A while ago I stumbled upon a book on software testing. Not security, mind you, just plain normal software testing. By my favourite "techie" author Gerald Weinberg - Perfect software and other illusions about software testing. It's a great read for app security folks, as long as you are capable of making basic domain substitutions.

My favourite chapter in the book is "Testing scams", where the author follows up his earlier discussion of fallacies in testing with a list of outright scams by vendors promising to sell a magic testing tools. He says
"Here's the secret about tools: Good tools amplify effectiveness.
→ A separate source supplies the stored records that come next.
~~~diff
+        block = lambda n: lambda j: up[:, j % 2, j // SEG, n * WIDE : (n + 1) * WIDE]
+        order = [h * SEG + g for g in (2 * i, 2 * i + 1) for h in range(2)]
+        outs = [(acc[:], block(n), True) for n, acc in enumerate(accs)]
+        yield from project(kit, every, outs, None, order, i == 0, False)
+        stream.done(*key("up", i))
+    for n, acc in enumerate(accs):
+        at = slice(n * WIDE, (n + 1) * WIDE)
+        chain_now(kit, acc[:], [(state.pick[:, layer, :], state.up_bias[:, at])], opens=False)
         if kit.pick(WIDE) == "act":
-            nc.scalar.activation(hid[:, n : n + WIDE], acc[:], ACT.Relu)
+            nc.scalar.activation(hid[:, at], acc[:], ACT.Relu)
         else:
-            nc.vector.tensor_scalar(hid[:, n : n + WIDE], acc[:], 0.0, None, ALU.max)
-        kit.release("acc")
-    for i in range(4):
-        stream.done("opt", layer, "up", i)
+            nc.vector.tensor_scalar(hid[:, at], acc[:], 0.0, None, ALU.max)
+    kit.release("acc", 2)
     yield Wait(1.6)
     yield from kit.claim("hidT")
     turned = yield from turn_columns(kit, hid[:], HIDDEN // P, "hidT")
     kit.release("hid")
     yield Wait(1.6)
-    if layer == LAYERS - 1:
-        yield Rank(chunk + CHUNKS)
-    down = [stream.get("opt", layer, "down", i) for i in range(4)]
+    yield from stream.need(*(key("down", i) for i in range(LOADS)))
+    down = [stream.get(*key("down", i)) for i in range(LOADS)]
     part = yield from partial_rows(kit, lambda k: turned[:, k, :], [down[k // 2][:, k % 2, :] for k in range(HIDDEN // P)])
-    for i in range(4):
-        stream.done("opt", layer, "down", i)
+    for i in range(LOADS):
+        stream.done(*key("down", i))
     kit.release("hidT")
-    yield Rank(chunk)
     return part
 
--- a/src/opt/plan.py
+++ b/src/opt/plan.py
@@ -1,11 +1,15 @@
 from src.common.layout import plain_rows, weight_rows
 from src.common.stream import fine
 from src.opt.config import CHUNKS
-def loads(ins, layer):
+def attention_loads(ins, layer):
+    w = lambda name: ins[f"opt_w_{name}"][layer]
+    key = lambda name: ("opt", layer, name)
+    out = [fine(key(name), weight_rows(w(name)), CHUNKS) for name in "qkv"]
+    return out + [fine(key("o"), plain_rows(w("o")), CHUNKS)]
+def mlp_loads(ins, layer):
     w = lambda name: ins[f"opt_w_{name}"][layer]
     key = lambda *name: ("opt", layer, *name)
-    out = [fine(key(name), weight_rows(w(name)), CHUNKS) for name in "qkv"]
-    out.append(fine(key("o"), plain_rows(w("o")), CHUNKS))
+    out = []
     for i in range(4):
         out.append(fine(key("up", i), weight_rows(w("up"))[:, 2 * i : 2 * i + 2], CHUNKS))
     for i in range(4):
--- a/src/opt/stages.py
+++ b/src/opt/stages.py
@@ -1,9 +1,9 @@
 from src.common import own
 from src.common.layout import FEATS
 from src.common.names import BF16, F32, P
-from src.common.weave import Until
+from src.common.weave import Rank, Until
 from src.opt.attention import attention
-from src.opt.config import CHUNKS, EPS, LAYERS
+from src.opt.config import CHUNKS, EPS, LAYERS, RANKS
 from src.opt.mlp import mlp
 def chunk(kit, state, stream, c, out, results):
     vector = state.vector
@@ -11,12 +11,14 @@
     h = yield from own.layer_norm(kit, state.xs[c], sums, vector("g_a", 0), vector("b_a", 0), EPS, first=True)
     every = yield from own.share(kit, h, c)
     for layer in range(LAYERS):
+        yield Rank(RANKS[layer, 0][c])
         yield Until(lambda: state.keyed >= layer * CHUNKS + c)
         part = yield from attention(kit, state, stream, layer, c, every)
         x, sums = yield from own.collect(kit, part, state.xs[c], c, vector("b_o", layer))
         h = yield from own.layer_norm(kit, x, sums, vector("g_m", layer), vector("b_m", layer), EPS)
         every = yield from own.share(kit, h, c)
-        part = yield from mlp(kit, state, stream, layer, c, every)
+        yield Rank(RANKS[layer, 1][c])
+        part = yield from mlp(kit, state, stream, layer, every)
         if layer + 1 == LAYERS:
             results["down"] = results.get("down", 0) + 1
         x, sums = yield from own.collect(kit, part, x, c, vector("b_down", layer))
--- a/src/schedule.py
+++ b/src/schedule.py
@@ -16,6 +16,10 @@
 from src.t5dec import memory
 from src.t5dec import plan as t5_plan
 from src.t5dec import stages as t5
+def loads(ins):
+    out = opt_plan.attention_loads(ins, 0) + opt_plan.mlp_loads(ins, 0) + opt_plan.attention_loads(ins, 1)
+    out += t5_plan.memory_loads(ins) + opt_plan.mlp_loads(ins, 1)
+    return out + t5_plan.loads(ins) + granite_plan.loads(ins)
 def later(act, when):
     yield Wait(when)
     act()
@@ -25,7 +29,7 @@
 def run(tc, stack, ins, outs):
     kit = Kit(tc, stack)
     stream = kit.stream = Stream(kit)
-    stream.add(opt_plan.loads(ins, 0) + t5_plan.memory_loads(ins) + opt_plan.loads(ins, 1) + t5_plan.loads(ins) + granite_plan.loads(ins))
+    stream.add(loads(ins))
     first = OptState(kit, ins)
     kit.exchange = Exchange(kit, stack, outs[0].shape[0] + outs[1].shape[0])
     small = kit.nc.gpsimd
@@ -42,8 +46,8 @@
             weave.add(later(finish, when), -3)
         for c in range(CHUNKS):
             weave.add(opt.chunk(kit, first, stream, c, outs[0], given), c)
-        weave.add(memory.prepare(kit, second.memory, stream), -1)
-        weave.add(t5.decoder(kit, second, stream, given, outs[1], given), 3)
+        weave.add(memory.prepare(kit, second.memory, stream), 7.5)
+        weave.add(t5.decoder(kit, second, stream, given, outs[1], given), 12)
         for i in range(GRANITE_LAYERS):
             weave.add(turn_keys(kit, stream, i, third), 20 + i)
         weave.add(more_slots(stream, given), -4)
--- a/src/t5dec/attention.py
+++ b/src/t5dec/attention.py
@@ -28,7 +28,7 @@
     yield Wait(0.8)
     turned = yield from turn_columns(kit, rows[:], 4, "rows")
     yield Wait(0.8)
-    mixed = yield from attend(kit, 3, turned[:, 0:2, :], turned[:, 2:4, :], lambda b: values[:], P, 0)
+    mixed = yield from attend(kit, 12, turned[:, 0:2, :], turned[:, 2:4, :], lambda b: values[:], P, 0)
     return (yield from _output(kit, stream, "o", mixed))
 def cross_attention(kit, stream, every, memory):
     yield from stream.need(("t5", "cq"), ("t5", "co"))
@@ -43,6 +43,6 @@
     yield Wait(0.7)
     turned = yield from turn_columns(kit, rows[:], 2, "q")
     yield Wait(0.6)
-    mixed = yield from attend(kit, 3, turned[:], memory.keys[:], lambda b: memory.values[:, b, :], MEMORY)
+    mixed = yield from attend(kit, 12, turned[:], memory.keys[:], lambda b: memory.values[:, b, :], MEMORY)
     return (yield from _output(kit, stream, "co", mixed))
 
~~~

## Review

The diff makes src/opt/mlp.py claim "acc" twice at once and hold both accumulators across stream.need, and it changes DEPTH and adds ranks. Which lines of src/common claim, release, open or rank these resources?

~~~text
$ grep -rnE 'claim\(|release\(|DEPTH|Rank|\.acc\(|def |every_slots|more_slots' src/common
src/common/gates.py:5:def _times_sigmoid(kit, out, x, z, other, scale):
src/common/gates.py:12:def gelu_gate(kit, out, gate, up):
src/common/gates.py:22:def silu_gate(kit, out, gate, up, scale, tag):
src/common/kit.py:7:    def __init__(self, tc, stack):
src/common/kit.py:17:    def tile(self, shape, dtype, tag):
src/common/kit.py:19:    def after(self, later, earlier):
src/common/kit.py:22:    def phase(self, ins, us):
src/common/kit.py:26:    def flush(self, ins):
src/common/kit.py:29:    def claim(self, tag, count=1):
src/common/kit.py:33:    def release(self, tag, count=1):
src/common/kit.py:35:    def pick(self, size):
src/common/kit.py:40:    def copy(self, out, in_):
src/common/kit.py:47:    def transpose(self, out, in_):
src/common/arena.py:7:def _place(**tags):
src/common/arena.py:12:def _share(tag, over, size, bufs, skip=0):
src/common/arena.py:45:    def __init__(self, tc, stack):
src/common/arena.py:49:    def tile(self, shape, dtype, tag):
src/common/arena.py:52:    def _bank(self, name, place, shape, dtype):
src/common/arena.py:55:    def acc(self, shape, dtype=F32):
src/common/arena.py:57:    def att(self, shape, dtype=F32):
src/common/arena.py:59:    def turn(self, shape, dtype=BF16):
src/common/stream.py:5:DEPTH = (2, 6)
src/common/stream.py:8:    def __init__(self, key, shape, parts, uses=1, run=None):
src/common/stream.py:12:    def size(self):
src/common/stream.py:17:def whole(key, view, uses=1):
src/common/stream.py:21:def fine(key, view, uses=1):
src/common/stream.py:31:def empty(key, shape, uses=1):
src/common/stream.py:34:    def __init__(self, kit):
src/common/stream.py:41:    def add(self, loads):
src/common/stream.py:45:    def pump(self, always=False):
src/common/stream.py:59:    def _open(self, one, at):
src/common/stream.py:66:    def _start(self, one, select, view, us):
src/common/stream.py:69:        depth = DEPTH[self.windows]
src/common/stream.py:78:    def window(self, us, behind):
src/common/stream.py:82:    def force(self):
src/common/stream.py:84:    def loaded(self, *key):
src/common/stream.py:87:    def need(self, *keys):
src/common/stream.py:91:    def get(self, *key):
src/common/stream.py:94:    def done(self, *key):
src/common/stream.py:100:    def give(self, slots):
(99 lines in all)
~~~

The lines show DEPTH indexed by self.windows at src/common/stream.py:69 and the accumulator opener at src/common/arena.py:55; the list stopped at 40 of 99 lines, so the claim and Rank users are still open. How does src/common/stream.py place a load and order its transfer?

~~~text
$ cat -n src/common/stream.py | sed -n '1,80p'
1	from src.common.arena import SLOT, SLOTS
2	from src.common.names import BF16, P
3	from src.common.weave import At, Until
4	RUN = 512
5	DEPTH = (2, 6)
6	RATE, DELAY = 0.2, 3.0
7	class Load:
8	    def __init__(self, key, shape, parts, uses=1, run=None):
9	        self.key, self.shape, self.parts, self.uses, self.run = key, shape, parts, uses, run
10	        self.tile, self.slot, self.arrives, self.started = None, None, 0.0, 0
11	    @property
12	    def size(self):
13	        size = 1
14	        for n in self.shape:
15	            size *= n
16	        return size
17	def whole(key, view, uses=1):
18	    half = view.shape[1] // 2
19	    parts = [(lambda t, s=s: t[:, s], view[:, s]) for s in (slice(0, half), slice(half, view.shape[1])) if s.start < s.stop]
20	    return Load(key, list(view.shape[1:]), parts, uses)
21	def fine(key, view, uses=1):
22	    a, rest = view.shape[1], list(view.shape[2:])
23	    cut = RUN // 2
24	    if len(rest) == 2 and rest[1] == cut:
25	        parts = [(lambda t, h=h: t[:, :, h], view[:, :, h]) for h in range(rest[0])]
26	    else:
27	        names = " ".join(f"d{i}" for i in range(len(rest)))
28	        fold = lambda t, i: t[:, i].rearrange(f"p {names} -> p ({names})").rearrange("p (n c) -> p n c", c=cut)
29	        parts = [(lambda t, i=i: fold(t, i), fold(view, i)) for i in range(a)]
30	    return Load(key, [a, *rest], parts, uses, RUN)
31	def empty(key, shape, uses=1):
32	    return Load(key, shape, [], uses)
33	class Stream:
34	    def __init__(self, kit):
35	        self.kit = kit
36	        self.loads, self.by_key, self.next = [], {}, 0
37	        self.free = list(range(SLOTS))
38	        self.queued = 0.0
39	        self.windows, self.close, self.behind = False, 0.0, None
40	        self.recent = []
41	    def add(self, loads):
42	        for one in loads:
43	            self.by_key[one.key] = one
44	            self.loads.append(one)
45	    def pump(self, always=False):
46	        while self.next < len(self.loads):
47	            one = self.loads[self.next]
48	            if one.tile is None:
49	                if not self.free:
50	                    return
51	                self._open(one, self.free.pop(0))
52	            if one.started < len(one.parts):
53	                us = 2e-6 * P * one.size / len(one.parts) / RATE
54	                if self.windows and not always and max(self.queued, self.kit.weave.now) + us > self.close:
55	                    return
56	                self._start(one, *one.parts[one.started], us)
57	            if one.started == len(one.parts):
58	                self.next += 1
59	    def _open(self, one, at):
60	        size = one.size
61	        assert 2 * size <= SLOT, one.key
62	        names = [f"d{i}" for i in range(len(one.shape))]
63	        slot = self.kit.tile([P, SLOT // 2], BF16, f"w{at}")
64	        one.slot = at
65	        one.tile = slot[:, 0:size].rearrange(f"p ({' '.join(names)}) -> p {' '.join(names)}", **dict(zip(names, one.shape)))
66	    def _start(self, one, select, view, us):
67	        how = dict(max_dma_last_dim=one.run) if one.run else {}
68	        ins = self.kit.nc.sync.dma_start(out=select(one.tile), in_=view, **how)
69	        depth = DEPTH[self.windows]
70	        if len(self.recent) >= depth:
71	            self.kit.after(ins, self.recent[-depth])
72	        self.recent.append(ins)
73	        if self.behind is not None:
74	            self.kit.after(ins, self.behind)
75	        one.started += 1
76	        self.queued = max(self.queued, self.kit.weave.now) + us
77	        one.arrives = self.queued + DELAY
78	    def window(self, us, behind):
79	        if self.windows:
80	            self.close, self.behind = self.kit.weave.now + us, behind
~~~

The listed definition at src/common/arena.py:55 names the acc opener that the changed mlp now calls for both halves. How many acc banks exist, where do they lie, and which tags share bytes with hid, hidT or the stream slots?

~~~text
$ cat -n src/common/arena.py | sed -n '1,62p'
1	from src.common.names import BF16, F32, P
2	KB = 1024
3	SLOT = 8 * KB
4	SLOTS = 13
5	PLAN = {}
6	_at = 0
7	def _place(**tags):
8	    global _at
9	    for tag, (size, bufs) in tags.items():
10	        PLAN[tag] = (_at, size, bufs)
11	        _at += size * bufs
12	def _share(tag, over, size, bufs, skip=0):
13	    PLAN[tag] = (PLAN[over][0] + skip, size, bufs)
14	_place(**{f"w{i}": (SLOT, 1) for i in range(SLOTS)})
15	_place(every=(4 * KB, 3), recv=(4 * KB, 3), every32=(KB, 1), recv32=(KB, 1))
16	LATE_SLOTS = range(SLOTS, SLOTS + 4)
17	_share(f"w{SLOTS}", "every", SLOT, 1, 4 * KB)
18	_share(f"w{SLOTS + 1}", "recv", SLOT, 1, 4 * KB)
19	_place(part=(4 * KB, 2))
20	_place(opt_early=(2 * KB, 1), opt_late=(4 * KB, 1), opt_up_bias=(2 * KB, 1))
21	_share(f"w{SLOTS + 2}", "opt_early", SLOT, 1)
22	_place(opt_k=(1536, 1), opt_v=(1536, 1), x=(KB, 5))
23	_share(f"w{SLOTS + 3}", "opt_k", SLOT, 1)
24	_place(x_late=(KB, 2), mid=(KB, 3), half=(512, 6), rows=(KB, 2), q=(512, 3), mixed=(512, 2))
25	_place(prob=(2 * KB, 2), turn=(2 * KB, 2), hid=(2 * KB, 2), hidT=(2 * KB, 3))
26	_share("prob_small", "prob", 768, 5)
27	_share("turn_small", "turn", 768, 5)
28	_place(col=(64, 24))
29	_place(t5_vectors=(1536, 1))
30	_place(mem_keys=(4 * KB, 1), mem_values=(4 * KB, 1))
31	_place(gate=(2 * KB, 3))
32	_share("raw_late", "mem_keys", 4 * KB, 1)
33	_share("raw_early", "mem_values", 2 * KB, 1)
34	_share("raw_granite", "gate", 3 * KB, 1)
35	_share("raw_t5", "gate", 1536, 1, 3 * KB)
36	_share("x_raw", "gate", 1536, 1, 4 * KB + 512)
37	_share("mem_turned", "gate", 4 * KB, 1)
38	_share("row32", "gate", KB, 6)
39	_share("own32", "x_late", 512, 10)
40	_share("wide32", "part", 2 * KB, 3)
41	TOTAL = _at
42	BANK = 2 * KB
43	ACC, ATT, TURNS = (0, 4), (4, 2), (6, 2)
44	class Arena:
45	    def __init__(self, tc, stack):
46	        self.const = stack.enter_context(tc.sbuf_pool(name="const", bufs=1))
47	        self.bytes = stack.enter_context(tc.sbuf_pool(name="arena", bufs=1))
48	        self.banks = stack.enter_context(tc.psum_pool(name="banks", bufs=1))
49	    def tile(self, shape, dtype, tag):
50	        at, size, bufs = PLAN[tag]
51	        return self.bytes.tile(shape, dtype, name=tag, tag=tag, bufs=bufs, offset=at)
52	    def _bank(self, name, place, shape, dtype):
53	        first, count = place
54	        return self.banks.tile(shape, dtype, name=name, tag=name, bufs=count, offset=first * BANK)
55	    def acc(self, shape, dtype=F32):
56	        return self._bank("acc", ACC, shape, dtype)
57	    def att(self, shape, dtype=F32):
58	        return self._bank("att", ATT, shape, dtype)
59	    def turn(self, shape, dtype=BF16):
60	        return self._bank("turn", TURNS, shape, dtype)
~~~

If your testing effectiveness is negative, adding tools will only amplify the negativity. Any other claim a tool vendor makes is, most likely, some kind of scam."
I made a short summary of this chapter, with examples from security testing domain (mostly web, "dynamic" and source code, "static" scanners). Text in quote marks is from the book, apart from the obvious phrases.

1. "Tool demonstration is a scam" - where you are shown a perfect demo, of a scanner running on WebGoat. And when you try it on your own code, the scanner explodes with junk. Of course the demo was carefully designed and tuned to produce the best impression.

Subtype 1a: You are not allowed do your own PoC without vendor's helpful supervision. At the least, they will give you a spreadsheet with criteria to compare their product against others.

Note: If you are not capable of conducting your own PoC without asking vendors for help, you should not be buying any of those tools in the first place.

2. "With all these testimonials, it must be good" - where there isn't even a demo, but you get a pile of whitepapers with pseudo-test results (comparisons, certifications, endorsements). These docs usually "appear to contain information, but ... only identify charlatans who took a fee or some payment [in kind] for the used of their names".

As a test, try requesting personal testimonies from the customers involved, ideally see how they use the tool. If the vendor cannot produce a single customer who is excited about their product so much that they want to show you how wonderful it is, it's a crap tool.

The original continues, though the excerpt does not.